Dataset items
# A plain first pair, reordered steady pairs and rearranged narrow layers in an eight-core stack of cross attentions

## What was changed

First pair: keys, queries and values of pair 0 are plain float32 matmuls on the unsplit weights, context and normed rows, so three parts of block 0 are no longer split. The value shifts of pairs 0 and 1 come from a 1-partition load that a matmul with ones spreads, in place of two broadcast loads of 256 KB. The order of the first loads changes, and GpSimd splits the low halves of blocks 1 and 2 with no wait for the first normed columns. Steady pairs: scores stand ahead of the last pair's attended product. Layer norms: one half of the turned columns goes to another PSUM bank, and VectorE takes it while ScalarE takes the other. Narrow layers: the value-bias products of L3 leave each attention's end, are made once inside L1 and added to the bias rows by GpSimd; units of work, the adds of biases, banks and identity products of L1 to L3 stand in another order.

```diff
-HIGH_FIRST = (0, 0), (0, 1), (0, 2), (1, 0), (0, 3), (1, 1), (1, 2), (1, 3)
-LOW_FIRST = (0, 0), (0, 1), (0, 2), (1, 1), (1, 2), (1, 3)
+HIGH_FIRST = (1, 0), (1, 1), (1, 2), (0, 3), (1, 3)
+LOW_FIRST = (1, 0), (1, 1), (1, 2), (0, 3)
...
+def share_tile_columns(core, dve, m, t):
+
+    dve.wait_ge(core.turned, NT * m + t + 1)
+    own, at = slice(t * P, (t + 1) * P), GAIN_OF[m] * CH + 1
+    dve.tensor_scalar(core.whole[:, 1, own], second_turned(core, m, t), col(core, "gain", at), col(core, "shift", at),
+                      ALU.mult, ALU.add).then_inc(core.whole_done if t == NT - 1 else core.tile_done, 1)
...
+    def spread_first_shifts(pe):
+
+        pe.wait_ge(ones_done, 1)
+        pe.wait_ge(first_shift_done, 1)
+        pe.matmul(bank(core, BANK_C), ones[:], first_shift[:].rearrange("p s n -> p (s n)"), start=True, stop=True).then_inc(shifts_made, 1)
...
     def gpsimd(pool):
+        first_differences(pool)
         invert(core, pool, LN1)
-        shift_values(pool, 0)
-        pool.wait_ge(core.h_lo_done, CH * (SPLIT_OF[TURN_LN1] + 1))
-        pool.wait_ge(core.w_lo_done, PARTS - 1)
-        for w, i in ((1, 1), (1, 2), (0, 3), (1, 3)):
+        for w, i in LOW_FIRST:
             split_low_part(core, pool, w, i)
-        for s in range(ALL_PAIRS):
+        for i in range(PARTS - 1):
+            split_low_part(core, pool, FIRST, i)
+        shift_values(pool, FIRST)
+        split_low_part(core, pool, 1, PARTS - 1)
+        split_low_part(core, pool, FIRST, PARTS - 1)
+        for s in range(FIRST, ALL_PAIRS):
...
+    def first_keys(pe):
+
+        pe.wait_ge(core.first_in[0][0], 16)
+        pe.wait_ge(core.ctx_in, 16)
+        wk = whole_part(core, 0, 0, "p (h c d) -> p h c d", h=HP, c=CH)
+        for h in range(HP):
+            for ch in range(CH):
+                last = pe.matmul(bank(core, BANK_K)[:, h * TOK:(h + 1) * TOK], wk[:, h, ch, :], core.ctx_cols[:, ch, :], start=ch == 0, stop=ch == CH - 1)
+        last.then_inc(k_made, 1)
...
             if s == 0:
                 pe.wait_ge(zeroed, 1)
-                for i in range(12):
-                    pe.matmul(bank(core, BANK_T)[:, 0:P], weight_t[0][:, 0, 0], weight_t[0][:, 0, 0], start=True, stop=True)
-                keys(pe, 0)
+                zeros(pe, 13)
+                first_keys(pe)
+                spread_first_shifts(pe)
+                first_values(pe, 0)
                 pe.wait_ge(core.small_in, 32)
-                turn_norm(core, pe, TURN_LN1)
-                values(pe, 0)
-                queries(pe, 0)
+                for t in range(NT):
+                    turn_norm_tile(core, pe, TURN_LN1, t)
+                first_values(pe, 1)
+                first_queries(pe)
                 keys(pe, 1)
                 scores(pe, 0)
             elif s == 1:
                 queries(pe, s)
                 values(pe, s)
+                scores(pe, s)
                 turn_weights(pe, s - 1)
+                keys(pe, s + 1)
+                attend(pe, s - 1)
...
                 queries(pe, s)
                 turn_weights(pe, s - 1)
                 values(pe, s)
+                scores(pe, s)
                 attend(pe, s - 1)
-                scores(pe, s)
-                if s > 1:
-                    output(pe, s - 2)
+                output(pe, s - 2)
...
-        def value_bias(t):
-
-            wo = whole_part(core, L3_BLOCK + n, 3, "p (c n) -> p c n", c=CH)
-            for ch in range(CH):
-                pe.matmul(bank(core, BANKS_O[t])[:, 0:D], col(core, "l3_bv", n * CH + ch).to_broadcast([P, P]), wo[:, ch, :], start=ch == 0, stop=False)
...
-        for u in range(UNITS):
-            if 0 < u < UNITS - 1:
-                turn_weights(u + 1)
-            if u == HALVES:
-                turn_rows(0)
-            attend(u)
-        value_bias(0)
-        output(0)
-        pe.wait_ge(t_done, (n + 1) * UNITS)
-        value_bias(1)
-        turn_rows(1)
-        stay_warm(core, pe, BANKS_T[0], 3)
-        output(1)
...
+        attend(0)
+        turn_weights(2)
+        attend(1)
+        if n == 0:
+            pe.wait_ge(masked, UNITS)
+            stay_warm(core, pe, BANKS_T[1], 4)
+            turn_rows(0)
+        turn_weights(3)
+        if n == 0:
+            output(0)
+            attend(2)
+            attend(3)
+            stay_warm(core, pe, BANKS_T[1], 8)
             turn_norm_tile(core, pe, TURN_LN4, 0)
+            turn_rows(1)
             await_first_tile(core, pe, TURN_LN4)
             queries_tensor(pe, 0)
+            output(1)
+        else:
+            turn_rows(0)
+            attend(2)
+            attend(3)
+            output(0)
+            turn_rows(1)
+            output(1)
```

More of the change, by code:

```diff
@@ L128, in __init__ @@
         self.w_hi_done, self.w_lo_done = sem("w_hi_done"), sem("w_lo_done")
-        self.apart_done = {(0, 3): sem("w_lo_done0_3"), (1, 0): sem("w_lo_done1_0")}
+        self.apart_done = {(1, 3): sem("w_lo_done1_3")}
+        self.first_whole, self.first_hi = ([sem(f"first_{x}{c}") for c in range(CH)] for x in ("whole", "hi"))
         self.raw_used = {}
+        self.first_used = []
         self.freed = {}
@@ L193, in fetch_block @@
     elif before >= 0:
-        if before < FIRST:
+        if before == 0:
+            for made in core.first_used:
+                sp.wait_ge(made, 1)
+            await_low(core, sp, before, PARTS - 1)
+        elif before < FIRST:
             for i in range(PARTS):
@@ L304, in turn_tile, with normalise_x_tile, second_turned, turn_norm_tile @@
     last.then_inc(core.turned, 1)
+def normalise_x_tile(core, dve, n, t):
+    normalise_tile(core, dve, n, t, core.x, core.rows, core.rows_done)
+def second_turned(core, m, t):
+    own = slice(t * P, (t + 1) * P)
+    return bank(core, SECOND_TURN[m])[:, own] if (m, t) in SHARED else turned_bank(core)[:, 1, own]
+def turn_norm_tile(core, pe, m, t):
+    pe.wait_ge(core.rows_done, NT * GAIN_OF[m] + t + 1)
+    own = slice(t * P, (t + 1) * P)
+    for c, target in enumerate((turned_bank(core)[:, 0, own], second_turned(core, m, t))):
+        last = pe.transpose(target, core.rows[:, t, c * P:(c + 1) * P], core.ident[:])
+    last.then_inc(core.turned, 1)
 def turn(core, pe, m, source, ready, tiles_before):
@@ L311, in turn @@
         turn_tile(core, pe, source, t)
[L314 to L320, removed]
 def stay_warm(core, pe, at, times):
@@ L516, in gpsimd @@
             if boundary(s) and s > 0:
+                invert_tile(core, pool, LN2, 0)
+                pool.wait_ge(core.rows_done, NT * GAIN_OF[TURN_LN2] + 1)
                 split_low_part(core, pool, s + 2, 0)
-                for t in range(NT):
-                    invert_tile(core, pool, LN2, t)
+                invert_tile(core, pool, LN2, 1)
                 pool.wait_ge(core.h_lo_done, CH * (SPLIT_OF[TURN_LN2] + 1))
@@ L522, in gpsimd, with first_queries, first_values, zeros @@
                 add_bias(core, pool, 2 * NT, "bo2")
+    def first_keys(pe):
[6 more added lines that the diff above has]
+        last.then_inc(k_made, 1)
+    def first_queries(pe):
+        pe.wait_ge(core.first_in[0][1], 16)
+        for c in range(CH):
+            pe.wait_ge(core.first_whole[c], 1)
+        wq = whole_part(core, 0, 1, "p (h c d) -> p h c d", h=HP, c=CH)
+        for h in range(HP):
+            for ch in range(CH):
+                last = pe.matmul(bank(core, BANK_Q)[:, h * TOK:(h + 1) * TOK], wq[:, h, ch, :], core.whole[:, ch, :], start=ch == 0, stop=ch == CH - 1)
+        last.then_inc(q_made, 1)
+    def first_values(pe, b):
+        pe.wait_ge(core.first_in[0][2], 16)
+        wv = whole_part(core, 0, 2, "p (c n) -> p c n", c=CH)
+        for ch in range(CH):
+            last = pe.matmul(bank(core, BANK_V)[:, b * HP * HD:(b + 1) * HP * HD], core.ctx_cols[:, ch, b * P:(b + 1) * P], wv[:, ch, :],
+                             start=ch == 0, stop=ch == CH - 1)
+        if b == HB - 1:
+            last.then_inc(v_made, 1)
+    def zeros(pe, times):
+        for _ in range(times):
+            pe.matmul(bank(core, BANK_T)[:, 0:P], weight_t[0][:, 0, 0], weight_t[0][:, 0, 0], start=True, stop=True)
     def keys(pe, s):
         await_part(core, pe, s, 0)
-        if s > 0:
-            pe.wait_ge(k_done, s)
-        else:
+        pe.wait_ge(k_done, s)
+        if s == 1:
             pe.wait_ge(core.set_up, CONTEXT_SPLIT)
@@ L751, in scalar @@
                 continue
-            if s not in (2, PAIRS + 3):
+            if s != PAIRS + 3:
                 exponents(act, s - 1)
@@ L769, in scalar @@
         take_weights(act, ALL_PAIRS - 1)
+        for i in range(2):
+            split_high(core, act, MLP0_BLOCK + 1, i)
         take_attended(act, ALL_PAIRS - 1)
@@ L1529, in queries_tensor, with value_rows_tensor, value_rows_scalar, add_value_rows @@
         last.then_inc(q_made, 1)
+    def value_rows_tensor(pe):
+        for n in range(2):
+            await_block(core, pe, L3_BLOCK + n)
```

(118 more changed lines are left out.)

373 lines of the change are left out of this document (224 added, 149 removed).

- [Problem requirements]:
Transcribe only, please, the lines from the first line of the records through the line with "## What was changed". Both of those lines are included.

- [Finished exercise]:
# A plain first pair, reordered steady pairs and rearranged narrow layers in an eight-core stack of cross attentions

## What was changed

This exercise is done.